Below is a block of entries; repeat exactly the lines starting at the line that contains "with dve.Fori(0, H" and ending at the line that contains "dve.wait_ge(tap, at *", both included.

Data items
----

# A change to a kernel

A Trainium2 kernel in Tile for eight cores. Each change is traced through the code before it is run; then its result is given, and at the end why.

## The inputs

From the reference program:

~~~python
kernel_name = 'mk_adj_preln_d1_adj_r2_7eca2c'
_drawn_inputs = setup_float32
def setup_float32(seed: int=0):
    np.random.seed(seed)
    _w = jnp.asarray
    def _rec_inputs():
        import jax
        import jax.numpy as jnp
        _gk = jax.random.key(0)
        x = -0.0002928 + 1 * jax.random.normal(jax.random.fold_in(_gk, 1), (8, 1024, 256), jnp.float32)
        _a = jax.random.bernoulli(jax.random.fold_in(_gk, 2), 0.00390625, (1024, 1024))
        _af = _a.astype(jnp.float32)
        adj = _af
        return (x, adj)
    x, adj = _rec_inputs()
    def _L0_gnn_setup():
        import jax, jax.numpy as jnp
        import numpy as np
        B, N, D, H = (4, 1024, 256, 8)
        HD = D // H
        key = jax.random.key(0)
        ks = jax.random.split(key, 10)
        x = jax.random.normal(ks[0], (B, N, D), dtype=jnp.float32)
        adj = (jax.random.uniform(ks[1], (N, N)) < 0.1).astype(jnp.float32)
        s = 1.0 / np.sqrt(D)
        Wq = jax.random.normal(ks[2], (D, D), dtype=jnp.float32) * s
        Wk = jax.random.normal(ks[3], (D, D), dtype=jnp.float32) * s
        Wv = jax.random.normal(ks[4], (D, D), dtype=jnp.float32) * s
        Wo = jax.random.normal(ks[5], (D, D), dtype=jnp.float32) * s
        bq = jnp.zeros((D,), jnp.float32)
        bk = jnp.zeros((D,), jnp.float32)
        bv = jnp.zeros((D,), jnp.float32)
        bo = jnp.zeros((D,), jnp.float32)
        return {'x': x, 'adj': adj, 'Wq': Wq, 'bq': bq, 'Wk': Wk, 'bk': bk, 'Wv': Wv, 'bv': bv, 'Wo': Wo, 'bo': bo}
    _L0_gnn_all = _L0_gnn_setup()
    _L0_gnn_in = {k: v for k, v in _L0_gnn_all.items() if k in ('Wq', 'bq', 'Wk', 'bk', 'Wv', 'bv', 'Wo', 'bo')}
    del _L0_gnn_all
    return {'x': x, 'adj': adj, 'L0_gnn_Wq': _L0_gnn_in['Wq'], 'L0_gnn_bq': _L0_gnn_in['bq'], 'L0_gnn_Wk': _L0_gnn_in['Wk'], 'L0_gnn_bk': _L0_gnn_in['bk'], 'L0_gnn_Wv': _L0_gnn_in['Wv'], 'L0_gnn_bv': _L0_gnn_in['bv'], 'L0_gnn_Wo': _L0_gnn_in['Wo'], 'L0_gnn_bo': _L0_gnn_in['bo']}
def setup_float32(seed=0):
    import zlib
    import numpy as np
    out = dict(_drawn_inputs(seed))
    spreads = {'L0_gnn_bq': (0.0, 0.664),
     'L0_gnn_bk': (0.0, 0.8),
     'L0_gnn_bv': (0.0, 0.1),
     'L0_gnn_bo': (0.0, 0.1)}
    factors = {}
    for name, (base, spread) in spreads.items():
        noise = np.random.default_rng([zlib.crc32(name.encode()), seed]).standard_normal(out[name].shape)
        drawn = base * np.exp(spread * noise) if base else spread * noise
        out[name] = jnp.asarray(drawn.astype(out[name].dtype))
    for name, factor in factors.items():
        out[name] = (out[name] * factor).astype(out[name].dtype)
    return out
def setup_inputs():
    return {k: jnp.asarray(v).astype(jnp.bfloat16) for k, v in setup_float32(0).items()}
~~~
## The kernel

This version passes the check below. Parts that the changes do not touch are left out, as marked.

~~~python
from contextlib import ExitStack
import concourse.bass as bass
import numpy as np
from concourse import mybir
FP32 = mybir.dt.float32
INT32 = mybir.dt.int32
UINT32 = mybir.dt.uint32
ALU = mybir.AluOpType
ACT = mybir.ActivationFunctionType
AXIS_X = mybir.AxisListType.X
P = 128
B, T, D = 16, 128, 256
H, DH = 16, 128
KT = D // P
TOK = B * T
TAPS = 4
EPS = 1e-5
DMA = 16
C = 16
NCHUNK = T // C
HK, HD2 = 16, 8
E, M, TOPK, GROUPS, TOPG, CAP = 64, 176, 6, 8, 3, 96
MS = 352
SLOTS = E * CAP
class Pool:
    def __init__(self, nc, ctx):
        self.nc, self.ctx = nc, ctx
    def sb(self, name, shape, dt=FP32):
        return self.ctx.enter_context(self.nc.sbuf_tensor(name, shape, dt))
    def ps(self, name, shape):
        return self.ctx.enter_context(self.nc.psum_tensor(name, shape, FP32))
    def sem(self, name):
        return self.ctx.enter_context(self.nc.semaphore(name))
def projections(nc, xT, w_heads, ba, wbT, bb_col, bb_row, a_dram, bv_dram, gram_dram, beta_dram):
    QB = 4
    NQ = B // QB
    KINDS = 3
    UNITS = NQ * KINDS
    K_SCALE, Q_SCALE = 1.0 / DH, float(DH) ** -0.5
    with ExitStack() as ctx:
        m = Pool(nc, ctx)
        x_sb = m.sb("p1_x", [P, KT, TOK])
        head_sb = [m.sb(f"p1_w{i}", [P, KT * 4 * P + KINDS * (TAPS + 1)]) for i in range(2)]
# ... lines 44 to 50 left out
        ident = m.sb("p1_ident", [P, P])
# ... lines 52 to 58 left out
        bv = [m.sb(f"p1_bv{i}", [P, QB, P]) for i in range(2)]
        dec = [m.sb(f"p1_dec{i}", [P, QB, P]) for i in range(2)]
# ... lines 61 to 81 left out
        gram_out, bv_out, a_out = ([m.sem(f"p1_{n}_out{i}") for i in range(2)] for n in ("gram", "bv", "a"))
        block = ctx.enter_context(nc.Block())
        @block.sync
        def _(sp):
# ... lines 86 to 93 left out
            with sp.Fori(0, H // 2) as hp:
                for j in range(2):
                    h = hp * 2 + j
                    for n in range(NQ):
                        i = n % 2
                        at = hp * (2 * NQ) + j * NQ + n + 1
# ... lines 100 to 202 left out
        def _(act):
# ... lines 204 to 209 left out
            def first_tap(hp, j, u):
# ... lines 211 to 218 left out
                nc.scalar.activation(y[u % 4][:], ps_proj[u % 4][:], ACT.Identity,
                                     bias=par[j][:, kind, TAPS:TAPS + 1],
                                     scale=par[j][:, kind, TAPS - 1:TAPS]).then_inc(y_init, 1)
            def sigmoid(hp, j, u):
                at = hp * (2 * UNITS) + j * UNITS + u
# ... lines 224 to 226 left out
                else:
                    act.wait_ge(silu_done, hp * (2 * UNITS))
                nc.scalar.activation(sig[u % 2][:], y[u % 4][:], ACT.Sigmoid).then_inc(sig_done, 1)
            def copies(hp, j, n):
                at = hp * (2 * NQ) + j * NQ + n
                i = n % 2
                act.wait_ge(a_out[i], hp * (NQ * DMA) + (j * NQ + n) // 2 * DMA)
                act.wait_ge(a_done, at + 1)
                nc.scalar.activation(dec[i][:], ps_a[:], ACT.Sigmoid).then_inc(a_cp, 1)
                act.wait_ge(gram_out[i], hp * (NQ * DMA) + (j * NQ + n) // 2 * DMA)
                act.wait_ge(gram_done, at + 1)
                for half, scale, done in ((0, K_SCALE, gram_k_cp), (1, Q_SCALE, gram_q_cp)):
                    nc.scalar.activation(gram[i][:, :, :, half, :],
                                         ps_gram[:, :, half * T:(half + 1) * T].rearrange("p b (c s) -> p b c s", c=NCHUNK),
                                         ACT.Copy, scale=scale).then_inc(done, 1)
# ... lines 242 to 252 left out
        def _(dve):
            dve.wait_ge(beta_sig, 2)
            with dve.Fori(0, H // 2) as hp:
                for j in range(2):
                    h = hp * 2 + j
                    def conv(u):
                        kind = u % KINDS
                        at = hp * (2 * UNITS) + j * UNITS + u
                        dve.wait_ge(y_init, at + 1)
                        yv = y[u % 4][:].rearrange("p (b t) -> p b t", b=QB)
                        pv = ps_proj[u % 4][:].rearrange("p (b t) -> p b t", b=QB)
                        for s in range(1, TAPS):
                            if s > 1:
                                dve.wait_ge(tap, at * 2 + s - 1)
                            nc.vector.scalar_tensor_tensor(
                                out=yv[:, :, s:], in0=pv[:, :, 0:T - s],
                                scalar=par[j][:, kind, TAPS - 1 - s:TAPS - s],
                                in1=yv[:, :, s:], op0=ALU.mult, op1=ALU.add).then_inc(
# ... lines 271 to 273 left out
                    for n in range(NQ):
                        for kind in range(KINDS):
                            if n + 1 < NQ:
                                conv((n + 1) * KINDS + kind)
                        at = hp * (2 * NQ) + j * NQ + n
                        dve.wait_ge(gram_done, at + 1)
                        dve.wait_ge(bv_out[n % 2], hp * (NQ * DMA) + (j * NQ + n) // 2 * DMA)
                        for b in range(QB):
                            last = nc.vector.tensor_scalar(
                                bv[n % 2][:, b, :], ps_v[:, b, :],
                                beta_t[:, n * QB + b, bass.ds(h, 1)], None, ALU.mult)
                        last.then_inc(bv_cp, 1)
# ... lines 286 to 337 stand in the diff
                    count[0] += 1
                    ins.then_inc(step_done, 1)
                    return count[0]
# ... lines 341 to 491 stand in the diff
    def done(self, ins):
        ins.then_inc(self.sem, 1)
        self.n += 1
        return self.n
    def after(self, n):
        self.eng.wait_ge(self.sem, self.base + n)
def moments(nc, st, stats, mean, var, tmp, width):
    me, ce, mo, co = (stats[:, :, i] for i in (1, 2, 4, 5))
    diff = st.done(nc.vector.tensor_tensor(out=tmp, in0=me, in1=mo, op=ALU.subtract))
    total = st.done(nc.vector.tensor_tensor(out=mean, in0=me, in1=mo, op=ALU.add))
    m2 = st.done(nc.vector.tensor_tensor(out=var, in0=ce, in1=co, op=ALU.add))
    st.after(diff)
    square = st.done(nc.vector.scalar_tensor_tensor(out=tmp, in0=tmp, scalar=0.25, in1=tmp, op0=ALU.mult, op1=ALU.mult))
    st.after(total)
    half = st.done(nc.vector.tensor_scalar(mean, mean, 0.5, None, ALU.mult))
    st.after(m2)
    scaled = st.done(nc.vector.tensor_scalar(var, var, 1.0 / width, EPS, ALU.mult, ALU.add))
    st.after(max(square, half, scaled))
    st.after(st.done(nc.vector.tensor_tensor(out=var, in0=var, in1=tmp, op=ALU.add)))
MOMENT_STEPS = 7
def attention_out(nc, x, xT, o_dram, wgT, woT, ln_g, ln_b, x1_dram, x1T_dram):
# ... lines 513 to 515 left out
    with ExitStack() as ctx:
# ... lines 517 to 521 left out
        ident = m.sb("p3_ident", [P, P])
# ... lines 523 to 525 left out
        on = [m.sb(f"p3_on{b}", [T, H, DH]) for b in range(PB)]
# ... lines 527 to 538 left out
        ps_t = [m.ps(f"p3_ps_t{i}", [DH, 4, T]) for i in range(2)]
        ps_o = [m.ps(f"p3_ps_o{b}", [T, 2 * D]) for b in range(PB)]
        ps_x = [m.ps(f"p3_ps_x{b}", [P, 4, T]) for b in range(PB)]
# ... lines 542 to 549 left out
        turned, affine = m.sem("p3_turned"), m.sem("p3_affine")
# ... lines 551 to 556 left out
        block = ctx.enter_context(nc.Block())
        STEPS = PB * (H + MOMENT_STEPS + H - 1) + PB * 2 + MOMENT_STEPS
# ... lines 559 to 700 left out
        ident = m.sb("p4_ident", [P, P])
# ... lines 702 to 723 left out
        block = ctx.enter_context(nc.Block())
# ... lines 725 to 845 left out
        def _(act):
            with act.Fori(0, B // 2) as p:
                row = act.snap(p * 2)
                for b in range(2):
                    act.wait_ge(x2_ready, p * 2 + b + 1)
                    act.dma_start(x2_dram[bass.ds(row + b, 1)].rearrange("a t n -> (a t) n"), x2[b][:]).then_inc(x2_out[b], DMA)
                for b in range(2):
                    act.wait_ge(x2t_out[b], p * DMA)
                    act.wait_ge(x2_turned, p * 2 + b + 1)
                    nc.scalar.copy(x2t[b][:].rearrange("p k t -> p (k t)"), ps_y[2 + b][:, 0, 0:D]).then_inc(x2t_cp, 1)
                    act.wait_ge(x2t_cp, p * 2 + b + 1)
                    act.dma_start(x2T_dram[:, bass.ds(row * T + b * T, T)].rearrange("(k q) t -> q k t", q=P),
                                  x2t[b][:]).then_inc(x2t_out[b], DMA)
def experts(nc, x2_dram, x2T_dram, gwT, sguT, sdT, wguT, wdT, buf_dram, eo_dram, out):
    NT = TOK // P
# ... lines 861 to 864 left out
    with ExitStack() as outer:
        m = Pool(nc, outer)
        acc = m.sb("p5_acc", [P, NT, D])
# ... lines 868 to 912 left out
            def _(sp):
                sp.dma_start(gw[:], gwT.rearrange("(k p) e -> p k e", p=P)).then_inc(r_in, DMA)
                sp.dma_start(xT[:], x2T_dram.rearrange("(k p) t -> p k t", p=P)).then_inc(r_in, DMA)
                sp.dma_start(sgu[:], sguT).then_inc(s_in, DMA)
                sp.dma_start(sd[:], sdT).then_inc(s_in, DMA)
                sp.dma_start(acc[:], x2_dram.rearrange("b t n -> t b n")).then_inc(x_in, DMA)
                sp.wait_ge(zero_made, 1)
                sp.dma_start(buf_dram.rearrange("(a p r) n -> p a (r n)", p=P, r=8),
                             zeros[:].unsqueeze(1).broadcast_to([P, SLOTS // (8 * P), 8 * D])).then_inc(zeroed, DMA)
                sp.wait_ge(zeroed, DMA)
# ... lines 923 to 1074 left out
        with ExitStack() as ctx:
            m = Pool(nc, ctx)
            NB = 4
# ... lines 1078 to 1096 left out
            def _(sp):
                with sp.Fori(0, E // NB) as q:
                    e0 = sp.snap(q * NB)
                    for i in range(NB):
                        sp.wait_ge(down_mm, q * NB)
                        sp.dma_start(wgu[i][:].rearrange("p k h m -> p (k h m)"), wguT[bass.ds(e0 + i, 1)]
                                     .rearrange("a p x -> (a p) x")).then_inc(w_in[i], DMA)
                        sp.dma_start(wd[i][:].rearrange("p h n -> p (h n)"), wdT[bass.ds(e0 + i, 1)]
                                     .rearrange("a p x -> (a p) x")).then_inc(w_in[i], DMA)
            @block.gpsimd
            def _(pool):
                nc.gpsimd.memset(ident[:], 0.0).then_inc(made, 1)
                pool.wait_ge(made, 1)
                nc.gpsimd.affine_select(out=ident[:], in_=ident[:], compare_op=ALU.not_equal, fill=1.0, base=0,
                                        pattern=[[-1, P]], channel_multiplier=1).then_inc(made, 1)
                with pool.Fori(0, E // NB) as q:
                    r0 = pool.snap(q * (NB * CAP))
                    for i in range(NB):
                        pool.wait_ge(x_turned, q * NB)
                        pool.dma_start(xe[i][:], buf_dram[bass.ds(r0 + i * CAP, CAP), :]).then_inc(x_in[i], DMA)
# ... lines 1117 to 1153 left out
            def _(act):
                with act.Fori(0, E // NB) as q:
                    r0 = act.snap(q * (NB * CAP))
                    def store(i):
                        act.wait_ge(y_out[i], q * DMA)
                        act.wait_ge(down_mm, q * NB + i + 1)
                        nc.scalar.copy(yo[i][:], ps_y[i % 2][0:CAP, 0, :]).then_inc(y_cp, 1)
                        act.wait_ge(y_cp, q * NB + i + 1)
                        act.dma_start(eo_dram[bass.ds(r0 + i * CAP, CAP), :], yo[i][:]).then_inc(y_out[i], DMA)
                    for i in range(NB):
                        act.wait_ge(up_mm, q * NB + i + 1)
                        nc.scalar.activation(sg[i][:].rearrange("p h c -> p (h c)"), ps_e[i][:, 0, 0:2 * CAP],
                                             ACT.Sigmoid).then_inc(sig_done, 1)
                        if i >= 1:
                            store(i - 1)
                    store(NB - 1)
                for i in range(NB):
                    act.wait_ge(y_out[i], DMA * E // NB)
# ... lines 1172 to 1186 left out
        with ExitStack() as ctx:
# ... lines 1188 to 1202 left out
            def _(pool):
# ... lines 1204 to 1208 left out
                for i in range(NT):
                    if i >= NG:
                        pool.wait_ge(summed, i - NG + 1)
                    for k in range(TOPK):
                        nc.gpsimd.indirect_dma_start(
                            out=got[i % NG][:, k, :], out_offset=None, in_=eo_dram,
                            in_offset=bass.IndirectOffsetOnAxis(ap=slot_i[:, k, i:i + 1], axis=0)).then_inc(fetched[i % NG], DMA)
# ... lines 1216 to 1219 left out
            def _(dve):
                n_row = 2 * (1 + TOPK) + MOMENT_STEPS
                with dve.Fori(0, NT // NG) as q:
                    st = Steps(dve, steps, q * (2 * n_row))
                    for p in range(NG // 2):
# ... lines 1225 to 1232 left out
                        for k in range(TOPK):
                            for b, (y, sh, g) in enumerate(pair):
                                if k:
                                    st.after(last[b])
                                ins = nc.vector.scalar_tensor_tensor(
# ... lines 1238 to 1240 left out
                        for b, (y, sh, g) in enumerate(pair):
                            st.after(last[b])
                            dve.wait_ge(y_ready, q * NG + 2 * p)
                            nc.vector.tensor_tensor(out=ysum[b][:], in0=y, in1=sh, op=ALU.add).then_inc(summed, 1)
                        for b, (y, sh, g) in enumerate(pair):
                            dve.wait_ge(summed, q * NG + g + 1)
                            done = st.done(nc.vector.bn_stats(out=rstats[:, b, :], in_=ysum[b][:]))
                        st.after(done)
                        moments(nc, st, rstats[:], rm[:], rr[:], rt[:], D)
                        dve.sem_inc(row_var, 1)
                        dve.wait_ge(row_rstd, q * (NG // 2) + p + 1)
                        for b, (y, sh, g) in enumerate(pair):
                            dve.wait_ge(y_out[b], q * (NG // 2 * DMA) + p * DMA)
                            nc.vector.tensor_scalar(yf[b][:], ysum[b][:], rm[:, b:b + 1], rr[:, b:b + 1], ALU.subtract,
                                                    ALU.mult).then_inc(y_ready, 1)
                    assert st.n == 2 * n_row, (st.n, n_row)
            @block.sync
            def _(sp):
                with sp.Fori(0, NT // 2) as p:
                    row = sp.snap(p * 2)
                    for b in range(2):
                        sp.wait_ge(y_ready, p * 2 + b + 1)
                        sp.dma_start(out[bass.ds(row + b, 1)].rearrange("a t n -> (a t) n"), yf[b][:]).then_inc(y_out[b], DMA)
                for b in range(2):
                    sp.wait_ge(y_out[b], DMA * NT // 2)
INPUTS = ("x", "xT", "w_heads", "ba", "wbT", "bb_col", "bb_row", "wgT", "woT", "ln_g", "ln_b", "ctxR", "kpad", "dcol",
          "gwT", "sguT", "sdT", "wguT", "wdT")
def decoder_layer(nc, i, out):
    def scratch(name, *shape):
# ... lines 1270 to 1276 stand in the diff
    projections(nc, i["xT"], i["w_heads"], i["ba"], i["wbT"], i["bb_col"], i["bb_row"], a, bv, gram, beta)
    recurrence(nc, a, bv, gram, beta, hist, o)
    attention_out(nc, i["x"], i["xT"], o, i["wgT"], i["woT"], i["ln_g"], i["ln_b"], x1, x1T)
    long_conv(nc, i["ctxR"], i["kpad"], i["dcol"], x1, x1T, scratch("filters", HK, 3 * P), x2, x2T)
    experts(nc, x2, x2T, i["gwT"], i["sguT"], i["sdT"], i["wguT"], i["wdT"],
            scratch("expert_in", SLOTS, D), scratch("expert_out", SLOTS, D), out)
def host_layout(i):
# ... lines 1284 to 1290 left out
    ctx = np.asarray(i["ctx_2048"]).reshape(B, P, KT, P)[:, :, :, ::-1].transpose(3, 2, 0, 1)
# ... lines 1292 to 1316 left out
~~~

----

Reply to the task >>
            with dve.Fori(0, H // 2) as hp:
                for j in range(2):
                    h = hp * 2 + j
                    def conv(u):
                        kind = u % KINDS
                        at = hp * (2 * UNITS) + j * UNITS + u
                        dve.wait_ge(y_init, at + 1)
                        yv = y[u % 4][:].rearrange("p (b t) -> p b t", b=QB)
                        pv = ps_proj[u % 4][:].rearrange("p (b t) -> p b t", b=QB)
                        for s in range(1, TAPS):
                            if s > 1:
                                dve.wait_ge(tap, at * 2 + s - 1)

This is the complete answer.